Brazing Stainless Steel
Different grades of stainless steel are available on the market, and their melting points range from 2500°F to 2750°F. The clearance required for brazing stainless steel is 0.002-0.005 inches. Stainless steel is a widely used alloy due to its special properties, and a variety of filler materials are available, depending on its properties and applications. Some of them are nickel-bearing alloys like Silvaloy 505, Silvaloy 404, Easy-Flo 3, cadmium-free alloys, and silver base alloys. The most commonly used flux when brazing stainless steel is FB3-C paste flux.
The melting point of aluminum is 1221°F, and the clearance required for aluminum brazing is 0.001 to 0.005 inches. Copper and silicon are usually added to provide good joining strength and a lower melting range. Magnesium is also added to facilitate oxide dispersion when brazing in a vacuum. Both corrosive and non-corrosive fluxes are used in aluminum brazing.

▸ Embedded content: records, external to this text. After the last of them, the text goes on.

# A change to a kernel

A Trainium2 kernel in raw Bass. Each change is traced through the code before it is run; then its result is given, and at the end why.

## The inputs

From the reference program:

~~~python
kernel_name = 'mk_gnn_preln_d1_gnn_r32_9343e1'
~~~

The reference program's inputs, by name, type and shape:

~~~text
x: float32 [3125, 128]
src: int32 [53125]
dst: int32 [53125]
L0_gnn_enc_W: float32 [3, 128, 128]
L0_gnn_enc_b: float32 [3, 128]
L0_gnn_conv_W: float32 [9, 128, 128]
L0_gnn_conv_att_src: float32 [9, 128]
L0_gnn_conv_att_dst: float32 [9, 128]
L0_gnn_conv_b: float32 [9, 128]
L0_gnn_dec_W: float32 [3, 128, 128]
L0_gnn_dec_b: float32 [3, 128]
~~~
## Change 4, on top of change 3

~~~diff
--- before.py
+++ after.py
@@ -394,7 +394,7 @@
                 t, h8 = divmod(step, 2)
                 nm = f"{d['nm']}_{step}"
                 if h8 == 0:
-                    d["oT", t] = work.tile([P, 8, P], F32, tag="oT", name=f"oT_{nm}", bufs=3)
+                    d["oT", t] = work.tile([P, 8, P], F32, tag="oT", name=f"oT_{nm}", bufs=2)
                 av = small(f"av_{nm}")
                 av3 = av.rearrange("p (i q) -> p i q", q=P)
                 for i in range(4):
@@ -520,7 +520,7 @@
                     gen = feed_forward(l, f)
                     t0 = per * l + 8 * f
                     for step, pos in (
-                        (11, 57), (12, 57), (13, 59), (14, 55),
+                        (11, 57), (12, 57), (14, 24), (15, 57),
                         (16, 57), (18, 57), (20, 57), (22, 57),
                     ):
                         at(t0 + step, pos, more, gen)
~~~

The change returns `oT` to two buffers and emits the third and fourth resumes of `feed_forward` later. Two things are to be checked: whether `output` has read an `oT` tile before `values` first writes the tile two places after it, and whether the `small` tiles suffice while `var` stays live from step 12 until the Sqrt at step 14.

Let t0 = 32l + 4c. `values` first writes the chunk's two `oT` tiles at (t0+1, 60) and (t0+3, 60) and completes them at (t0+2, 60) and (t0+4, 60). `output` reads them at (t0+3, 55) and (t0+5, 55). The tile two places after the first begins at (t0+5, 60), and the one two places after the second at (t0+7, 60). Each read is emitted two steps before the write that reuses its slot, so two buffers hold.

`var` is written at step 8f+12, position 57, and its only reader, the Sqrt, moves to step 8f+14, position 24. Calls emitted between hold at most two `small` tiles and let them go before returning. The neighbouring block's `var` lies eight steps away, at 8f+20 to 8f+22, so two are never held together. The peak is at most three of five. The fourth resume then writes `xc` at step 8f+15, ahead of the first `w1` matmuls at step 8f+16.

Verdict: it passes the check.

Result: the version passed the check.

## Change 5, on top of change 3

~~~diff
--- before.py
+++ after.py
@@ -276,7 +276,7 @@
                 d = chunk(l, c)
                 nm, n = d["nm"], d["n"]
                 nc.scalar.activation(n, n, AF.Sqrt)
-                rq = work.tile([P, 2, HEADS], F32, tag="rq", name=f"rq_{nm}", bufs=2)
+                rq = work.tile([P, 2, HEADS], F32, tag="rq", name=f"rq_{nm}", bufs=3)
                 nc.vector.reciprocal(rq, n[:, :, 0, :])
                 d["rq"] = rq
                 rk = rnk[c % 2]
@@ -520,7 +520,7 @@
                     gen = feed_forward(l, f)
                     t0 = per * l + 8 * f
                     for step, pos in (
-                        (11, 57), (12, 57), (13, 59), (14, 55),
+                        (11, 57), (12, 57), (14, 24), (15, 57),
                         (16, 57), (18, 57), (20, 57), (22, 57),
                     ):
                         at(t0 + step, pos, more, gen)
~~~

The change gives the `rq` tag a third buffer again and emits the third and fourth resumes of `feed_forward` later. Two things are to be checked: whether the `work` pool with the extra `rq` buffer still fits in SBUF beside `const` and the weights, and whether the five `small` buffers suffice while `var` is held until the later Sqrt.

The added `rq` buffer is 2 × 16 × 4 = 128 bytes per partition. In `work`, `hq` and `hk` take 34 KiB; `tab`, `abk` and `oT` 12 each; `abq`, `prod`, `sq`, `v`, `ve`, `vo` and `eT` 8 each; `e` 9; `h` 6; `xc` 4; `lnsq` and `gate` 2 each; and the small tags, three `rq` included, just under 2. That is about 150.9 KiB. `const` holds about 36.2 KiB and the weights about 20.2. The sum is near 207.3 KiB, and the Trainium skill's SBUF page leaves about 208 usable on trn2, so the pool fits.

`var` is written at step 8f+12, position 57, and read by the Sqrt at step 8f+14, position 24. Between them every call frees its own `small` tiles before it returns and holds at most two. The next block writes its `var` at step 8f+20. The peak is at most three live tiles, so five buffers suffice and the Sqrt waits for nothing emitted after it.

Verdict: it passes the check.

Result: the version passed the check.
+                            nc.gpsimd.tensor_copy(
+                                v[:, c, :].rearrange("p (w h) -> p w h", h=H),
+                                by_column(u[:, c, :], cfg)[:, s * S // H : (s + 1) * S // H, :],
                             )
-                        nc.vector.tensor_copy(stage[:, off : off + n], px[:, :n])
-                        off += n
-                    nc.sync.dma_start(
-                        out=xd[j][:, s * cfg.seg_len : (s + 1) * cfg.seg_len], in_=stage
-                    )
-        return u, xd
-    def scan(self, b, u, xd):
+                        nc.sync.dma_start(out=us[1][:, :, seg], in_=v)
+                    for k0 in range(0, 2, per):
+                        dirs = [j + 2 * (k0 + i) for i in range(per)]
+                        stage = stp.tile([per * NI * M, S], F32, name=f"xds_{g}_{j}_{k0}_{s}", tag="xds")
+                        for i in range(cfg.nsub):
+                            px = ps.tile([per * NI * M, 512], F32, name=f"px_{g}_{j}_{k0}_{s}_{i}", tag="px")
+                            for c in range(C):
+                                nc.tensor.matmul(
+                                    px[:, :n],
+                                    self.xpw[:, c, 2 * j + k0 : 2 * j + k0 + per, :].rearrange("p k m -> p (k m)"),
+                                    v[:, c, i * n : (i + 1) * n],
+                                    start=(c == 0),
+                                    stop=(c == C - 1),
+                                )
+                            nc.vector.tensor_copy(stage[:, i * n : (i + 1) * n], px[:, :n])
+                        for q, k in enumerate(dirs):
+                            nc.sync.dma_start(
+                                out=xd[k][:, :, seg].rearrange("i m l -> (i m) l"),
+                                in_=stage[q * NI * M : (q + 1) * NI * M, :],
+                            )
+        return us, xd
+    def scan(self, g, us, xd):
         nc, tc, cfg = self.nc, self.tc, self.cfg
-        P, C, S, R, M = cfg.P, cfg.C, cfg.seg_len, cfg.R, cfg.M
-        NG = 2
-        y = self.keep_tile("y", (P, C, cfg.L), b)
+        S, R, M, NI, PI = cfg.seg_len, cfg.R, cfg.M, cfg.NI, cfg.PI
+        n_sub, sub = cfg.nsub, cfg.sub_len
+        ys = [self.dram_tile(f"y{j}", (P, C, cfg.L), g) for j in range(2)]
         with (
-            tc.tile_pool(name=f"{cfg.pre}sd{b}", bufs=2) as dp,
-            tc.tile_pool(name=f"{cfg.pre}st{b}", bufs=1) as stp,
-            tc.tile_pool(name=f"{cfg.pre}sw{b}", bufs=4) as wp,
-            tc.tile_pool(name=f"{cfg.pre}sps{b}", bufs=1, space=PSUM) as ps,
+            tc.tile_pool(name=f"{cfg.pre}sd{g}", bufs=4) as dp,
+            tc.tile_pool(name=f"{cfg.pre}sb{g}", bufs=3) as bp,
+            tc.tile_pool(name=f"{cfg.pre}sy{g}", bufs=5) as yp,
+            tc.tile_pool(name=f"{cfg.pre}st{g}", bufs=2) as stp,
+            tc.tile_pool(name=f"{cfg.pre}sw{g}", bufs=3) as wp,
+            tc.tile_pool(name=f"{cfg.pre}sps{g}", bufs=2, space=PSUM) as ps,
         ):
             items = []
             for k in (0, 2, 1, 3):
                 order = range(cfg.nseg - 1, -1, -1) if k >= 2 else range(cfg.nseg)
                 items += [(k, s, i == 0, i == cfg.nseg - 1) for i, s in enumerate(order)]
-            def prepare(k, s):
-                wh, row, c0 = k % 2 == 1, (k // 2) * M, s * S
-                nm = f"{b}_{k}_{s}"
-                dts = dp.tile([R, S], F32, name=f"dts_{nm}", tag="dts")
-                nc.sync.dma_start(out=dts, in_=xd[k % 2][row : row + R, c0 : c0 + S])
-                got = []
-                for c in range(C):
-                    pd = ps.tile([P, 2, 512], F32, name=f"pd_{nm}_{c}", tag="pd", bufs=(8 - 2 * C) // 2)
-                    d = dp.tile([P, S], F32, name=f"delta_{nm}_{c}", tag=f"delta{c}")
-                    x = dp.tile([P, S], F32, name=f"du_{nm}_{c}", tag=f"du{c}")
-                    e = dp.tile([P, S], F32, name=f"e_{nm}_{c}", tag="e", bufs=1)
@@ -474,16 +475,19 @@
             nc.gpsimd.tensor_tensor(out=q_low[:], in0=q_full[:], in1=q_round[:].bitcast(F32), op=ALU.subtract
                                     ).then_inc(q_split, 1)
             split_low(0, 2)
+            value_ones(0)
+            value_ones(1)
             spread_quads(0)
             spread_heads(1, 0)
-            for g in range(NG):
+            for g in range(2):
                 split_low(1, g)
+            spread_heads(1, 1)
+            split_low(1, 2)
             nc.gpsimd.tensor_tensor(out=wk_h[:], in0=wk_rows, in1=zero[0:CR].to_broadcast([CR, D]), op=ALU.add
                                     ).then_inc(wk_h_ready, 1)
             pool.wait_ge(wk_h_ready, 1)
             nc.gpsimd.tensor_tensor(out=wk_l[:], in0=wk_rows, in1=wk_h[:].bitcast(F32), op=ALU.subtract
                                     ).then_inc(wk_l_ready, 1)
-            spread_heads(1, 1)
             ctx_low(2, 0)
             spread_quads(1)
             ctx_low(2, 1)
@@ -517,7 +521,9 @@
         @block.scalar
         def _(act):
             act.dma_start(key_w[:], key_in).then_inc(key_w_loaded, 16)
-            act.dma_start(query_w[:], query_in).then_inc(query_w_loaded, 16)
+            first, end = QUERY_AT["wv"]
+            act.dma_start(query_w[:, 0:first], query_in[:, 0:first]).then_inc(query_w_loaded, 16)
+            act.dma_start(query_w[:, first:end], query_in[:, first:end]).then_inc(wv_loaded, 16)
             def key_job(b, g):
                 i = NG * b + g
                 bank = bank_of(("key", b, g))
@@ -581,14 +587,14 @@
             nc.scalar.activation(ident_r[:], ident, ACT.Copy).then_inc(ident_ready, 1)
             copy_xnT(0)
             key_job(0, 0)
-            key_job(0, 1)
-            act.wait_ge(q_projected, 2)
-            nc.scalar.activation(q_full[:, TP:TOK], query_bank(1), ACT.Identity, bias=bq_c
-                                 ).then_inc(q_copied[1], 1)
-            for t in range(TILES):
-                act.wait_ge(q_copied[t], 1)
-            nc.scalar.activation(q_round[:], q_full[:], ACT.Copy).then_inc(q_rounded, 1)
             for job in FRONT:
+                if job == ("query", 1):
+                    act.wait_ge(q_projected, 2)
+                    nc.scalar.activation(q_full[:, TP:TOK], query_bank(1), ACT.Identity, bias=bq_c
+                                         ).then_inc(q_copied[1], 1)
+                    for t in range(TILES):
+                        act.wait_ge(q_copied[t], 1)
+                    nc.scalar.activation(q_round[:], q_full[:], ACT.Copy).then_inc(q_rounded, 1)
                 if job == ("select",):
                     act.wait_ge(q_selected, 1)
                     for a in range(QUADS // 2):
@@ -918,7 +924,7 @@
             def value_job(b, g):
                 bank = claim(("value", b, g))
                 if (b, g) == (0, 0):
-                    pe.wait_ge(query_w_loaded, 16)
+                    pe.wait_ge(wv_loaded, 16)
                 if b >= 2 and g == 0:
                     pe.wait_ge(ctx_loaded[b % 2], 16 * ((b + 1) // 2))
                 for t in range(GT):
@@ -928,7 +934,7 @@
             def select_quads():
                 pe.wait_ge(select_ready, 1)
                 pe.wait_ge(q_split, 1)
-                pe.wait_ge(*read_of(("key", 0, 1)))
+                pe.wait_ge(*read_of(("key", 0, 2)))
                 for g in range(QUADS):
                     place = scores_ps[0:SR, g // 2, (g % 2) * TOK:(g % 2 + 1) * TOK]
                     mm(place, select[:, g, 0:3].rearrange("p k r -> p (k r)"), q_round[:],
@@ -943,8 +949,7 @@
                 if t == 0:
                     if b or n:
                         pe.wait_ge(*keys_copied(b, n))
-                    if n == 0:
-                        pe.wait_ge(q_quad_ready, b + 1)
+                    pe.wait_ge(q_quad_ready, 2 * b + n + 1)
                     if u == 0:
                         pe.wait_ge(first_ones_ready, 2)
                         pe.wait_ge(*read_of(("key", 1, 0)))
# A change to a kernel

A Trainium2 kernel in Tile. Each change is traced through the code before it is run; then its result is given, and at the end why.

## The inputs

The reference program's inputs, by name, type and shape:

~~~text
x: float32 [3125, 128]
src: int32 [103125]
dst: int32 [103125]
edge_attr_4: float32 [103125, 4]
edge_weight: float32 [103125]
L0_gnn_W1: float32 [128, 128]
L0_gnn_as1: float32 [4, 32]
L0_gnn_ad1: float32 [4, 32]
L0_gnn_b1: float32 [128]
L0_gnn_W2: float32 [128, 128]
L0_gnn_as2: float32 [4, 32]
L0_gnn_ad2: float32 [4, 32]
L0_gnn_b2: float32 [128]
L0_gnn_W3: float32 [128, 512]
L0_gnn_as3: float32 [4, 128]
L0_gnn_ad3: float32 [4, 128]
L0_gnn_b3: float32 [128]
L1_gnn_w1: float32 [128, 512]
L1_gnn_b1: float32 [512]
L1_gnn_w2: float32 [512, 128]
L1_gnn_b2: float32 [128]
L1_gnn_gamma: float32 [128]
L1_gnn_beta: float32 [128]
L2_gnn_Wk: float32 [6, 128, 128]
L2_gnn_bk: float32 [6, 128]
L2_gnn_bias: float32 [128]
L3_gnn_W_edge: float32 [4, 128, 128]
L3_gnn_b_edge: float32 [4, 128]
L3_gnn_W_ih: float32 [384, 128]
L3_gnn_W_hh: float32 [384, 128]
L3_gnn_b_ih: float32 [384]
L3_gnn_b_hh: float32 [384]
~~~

Metals You Should Not Braze
While it is possible to braze almost all metals if you are careful about the temperatures and the filler metal to be used in the process, metals like gold and silver, which are considered heating metals, require extreme care and precision while brazing. These two metals are therefore soldered more often than brazed. Although soldering will not be as strong as brazing, it can still produce an excellent bond to hold the pieces together.
Brazing Two Metal Pieces: Things to Keep in Mind
Safety is one of the most critical factors while carrying out processes that involve high temperatures and the use of chemicals. For this reason, brazing is a process that should be performed only by skilled professionals. Here are some of the useful tips for safe brazing.
- Make sure that you are wearing protective gloves and a shield to cover your eyes.
- Ventilate the area using fans and exhaust hoods, as brazing may involve releasing dangerous fumes and gases.
- Clean the base metals thoroughly, as any contamination will not only cause improper alloy bonding but may also add to the hazardous fumes released.
- Supply adequate flux while brazing, as it protects the filler metal and the base metals. This practice also helps in suppressing the gases emitted by volatile elements.
- Ensure that the base metals are heated uniformly. Intense or localized heating can again cause dangerous fumes to release.
- Know your base metals and filler metals. It is essential to know the properties of both to avoid unwanted fuming, improve efficiency, and guarantee solid joining of the metal pieces.
- Once brazing is complete, make sure to give the metal piece sufficient time to cool down and form a proper joint.
When to Choose Brazing Over Welding?
Fundamentally, there are three different processes for joining metals: brazing, welding, and soldering. But when should you choose one over the other?
The reason why some applications require brazing rather than welding is that brazing offers tighter control over the joining process compared with welding. Also, brazing does not melt the base metal, preventing any unwanted damage to the metal.
Another advantage of brazing is that it can join two different metals since the bonding comes from the filler material. Brazing also requires less power than welding.
However, brazing falls short in contrast to welding when it comes to bond strength. The ability of welding to melt the base metal creates much stronger bonds between two metal pieces.
If you compare brazing and soldering, the brazing process can be considered a more powerful version of soldering. Both methods use molten filler material to join similar or dissimilar metals. However, with brazing, the bonds are much stronger.
Selecting the correct metal joining technique also depends on the type of base metals that you need to join. Brazing and soldering are suitable for only a selected few metals, while welding is possible for a range of metals.